The NBA Section on Business Law (NBA-SBL) opened its 20th Annual International Business Law Conference in Abuja with a pre-conference exclusive masterclass themed, “Upskilling and Upscaling for Legal Professionals,” comprising three sessions designed to equip delegates with the practical skills, commercial insight and strategic frameworks required to navigate an increasingly complex legal and business landscape.
Before the conference turned to policy reform and sectoral analysis, the opening day focused on the fundamentals of modern legal practice: negotiation, business development, and the technological disruption reshaping the profession.
The first session, themed “Negotiation Strategies: Master Adversarial and Non-Adversarial Dispute Management,” was led by Ayuli Jemide, Lead Partner at Detail Commercial Solicitors. He stated that people account for approximately 70 per cent of all negotiation outcomes, not facts, legal position, or strategy.
The session examined 12 factors that shape negotiation decisions, including anchoring, time pressure, venue, scarcity, and reciprocity, and demonstrated through real transactions that the human variable is consistently decisive. According to the speaker, measured vulnerability often builds stronger trust than displays of confidence alone. Delegates were encouraged to prepare thoroughly by researching counterparts before meetings, identifying areas of common interest early, asking questions that reveal underlying motivations, and avoiding the tendency to seek excessive validation.
A session on business development and networking, facilitated by Abena Poku, Marketing and BD Director at Aluko & Oyebode, addressed a gap the legal profession rarely acknowledges openly: clients assume technical competence, and what determines who gets the work is relationship, trust, and a demonstrated understanding of the client’s specific situation.
The session, themed “Business Development: Learn Proven Techniques for Client Retention and Practice Growth,” also featured Andrew Skipper, former Head of Africa at a major international law firm, and Toyin Ojo of the African Legal Support Facility. Ms Poku noted that AI tools now use LinkedIn content to rank lawyers and law firms in search results, making consistent content production a commercial imperative rather than an optional visibility exercise.
Drawing on principles of network science, Mr Skipper stated that effective networking is a strategic, learnable skill. He explained that opportunities often emerge through broader professional connections, well-positioned networks and intentional relationship building. He also added that Nigerian lawyers are uniquely positioned to play a central role in the growing volume of cross-border African transactions and should take greater advantage of that position.
Ms Ojo spoke from the client side, offering direct advice on what separates winning proposals from losing ones: leading with the client’s needs rather than the firm’s credentials, providing value the client did not know it needed, and demonstrating a partnership orientation rather than a transactional one.
A session on Artificial Intelligence in the Future of Legal Business and Services, led by Ope Olugasa, Managing Director of LawPavilion Business Solutions, examined six disruptions AI is introducing: due diligence and document review, contract generation and redlining, legal research, the billable hour model, law firm structure, and competitive advantage.

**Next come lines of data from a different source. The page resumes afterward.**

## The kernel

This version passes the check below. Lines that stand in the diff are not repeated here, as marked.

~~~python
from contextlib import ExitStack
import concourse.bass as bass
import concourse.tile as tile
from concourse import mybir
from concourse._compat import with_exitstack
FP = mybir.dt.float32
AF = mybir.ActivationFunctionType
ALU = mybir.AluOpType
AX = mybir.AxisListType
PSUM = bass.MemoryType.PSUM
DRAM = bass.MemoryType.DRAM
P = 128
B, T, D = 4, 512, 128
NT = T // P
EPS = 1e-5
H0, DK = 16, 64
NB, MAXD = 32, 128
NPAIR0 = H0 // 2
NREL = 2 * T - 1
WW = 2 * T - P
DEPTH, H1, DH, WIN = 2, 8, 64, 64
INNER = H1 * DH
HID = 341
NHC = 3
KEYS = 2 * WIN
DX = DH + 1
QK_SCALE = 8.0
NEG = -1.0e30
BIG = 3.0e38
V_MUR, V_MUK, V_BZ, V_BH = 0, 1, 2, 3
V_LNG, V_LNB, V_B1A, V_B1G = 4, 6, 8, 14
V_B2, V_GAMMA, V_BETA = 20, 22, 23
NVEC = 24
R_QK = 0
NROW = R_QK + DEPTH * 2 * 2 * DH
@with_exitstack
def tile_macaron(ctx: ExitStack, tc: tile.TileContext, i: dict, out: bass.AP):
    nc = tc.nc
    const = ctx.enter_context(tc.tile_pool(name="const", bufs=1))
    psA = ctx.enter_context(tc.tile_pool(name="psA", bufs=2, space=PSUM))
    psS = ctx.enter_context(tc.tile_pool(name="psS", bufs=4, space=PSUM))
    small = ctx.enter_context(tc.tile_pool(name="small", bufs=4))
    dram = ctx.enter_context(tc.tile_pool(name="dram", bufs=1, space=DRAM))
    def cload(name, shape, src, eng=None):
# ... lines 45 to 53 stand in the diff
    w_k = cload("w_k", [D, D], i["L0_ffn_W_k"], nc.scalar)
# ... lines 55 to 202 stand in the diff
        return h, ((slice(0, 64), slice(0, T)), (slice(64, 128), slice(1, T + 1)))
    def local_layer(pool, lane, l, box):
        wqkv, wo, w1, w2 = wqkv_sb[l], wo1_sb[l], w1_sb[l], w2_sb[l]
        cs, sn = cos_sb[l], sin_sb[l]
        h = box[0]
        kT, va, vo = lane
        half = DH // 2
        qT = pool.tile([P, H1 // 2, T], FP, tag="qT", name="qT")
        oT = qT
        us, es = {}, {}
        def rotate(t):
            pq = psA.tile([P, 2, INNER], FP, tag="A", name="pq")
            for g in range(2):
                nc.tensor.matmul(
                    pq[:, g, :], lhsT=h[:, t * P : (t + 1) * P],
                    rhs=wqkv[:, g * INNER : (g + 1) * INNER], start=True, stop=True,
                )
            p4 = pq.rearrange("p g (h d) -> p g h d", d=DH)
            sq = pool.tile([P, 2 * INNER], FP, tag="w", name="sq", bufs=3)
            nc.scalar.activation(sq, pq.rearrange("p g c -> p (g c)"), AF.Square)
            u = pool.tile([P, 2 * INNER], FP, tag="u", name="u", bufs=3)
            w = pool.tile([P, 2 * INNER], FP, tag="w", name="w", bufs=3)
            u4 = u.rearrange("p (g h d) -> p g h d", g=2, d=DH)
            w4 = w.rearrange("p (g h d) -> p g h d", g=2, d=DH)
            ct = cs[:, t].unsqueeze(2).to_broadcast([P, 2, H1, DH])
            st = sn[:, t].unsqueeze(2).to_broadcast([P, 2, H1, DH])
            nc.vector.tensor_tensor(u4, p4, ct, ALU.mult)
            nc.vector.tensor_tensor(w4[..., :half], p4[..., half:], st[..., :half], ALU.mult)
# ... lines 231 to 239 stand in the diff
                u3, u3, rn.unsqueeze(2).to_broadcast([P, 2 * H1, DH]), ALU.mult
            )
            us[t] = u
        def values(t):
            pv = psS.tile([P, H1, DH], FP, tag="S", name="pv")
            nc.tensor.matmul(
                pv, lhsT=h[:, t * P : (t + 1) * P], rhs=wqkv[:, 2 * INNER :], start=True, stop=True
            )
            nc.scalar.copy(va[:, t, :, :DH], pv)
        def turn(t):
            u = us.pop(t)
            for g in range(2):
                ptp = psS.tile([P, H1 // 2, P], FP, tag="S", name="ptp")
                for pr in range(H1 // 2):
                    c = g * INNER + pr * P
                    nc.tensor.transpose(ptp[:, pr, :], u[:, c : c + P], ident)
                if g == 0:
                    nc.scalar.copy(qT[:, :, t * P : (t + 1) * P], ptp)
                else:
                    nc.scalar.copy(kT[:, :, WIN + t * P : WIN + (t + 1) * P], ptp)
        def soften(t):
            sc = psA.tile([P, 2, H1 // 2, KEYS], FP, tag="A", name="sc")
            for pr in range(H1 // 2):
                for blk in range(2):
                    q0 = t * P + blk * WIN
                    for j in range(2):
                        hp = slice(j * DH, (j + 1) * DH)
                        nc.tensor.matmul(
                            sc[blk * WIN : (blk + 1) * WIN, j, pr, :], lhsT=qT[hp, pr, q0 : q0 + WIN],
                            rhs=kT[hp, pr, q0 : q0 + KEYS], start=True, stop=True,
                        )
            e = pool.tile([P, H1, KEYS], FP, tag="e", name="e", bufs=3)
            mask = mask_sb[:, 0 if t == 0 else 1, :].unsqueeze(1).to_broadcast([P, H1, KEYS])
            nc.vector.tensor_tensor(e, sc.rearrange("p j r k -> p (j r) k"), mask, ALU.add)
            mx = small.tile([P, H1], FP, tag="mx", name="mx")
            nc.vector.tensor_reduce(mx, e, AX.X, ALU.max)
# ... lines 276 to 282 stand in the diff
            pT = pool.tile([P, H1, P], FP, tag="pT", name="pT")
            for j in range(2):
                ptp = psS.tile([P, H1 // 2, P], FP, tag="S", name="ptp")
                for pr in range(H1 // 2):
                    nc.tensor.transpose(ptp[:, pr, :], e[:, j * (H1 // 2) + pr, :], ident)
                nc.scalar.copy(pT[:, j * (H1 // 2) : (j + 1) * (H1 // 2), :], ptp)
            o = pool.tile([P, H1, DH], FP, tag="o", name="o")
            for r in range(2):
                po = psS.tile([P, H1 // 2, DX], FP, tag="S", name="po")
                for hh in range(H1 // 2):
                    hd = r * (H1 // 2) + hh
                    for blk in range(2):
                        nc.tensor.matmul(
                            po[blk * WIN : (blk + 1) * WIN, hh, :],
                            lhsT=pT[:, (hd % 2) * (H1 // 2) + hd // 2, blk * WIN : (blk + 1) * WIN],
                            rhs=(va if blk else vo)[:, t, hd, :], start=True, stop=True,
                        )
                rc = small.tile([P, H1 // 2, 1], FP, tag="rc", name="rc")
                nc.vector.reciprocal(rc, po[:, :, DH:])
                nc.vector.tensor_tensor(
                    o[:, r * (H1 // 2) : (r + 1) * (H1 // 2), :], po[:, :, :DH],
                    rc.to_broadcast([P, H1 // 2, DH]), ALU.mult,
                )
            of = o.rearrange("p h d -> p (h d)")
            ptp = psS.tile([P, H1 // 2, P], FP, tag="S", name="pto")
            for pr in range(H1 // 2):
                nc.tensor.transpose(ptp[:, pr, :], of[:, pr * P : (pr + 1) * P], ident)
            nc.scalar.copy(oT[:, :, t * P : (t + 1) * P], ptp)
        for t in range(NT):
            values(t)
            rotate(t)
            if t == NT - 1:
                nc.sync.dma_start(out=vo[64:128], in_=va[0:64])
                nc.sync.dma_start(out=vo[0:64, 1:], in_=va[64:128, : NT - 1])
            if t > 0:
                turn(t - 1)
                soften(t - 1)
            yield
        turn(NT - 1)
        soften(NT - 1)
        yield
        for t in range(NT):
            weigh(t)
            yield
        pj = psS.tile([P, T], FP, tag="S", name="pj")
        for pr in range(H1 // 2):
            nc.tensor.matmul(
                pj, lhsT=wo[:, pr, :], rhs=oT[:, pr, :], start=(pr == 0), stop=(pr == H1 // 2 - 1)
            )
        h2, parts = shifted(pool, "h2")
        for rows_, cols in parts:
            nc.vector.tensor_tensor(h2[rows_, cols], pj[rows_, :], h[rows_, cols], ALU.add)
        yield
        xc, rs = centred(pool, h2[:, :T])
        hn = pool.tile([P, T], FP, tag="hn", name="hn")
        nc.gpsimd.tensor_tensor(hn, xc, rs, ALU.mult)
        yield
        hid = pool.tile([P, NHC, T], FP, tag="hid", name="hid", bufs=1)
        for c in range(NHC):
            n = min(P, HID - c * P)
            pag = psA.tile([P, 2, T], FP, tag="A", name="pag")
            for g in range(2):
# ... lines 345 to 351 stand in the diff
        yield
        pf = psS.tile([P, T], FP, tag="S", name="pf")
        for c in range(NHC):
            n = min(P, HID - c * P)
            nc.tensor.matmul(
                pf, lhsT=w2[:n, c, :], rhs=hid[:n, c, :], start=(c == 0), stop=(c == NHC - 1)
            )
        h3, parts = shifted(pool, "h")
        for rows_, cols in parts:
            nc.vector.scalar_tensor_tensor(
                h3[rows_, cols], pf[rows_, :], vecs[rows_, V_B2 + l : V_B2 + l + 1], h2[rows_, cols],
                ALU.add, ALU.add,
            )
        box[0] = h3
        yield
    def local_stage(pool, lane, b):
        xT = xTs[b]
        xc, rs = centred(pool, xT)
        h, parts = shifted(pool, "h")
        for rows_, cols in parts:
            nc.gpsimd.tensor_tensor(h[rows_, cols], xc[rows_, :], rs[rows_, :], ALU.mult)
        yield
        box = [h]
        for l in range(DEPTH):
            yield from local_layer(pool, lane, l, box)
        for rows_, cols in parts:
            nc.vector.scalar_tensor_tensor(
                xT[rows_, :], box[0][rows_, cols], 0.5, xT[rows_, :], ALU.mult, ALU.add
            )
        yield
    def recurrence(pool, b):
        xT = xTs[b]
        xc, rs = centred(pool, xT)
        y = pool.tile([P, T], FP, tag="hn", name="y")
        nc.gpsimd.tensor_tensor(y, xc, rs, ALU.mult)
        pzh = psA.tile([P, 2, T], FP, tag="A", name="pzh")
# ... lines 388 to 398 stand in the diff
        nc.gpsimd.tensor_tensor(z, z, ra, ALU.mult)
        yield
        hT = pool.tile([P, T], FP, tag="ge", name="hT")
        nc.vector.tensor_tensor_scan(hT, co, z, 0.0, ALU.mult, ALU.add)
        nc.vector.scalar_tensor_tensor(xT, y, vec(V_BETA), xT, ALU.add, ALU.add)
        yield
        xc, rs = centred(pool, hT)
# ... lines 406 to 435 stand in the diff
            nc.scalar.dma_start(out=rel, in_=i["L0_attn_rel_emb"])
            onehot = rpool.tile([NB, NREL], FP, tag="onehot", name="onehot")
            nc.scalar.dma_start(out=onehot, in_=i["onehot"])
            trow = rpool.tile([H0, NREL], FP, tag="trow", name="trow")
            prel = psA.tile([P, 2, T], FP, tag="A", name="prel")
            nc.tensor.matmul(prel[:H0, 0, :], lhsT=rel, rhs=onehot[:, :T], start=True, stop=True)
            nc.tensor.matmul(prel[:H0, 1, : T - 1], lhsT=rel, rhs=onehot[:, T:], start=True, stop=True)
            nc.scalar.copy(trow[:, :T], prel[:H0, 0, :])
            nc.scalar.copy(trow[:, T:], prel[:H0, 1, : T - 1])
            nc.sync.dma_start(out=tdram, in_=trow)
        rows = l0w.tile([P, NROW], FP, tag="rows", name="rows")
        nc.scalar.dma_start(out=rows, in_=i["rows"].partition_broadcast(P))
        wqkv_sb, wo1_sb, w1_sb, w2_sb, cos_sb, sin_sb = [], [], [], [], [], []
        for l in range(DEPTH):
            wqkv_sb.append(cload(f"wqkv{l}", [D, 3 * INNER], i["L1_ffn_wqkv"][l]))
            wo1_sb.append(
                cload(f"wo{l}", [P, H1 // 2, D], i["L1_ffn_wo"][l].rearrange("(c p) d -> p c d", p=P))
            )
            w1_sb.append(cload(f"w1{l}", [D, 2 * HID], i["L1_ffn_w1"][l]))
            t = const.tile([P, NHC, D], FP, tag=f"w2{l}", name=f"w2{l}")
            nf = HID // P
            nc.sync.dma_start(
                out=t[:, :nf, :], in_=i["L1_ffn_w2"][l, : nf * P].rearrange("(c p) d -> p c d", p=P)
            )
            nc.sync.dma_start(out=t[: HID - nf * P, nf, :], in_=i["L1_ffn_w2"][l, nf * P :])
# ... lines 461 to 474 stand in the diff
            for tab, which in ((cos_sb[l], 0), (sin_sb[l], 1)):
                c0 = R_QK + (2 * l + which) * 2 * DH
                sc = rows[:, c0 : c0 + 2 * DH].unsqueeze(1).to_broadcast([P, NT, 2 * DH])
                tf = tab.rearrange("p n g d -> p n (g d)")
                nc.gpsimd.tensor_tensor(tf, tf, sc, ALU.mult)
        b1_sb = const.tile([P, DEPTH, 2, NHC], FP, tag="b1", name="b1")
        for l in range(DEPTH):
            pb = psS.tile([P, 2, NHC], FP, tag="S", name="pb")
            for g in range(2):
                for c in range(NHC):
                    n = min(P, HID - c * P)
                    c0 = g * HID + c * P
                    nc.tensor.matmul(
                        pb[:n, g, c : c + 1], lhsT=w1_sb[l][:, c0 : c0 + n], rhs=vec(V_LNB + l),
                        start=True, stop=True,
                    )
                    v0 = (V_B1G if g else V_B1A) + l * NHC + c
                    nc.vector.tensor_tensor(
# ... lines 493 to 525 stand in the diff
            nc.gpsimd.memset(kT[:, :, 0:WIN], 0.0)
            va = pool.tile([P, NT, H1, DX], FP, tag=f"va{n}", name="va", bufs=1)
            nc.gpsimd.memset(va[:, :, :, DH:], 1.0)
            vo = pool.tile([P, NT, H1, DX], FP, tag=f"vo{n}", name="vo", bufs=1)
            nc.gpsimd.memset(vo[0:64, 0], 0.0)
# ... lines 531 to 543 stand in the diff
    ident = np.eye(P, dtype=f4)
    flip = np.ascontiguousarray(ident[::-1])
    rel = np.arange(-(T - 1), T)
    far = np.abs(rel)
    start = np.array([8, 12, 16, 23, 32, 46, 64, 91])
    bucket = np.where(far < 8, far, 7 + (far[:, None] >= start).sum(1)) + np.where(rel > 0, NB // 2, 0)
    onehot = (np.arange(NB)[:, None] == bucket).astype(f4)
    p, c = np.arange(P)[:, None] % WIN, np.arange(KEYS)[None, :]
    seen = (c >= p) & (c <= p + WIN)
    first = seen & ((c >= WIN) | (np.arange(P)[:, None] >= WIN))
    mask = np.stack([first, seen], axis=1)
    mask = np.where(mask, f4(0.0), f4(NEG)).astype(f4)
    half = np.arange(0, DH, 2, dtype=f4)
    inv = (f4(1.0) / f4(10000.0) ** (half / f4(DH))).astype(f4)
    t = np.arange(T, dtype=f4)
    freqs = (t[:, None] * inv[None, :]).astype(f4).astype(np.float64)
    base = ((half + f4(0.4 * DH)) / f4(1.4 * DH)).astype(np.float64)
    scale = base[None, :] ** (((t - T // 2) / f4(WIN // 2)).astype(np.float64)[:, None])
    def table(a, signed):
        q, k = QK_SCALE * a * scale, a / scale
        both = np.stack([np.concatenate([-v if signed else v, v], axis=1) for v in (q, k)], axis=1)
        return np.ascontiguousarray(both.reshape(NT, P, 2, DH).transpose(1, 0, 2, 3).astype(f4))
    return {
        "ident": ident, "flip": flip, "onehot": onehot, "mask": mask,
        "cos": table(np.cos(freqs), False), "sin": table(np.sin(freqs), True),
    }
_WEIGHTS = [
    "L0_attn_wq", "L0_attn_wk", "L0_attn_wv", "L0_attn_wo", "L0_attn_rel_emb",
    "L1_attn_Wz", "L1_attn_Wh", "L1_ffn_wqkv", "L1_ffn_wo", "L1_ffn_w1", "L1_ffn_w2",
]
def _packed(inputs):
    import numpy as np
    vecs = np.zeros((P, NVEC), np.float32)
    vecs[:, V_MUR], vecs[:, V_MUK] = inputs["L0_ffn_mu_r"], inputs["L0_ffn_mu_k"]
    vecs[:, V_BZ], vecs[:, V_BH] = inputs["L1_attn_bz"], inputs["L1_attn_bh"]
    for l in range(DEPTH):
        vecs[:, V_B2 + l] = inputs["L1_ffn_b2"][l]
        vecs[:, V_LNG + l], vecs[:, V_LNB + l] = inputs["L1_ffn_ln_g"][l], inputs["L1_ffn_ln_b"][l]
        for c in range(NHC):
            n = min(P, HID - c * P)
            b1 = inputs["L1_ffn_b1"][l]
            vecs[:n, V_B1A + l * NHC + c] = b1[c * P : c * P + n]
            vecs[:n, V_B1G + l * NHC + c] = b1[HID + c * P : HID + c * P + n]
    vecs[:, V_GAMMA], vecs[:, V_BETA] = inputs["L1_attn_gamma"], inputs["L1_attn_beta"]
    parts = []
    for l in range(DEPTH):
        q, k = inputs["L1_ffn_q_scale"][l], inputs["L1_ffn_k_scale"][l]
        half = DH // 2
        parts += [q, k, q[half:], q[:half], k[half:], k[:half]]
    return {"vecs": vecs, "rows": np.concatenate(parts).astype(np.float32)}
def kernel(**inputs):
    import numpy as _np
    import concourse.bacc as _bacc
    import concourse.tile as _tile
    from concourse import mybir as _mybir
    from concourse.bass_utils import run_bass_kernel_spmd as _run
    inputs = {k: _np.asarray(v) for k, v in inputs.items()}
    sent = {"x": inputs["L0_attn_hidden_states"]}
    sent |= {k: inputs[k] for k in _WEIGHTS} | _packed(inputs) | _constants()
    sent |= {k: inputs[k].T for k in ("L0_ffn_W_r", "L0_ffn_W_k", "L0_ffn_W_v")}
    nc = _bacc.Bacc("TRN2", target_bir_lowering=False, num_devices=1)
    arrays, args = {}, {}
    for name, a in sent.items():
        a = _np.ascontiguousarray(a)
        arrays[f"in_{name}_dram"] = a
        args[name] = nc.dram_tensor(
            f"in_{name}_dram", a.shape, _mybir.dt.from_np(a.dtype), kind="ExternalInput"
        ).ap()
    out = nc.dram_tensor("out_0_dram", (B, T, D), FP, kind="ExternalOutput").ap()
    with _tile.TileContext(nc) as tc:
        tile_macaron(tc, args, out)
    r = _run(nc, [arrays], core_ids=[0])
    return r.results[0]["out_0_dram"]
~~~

AI is already compressing work that previously took 20 hours into approximately two, fundamentally breaking the billable hour as a revenue model and requiring a shift to value-based pricing. He noted that the traditional law firm pyramid is giving way to a diamond model in which technology replaces the base of junior generalist work, with significant consequences for how the profession trains its next generation.
The speaker warned that firms generating identical outputs from the same AI tools will compete only on price in a commoditised market, and that the only sustainable differentiator is proprietary institutional knowledge built into a firm’s own AI systems over time.
He identified cognitive offloading, transferring reasoning to AI rather than developing it, as the most serious long-term risk to the profession, and closed with the observation that technology does not retire lawyers; it retires the lawyer who thought lawyering was only the work the machine now does.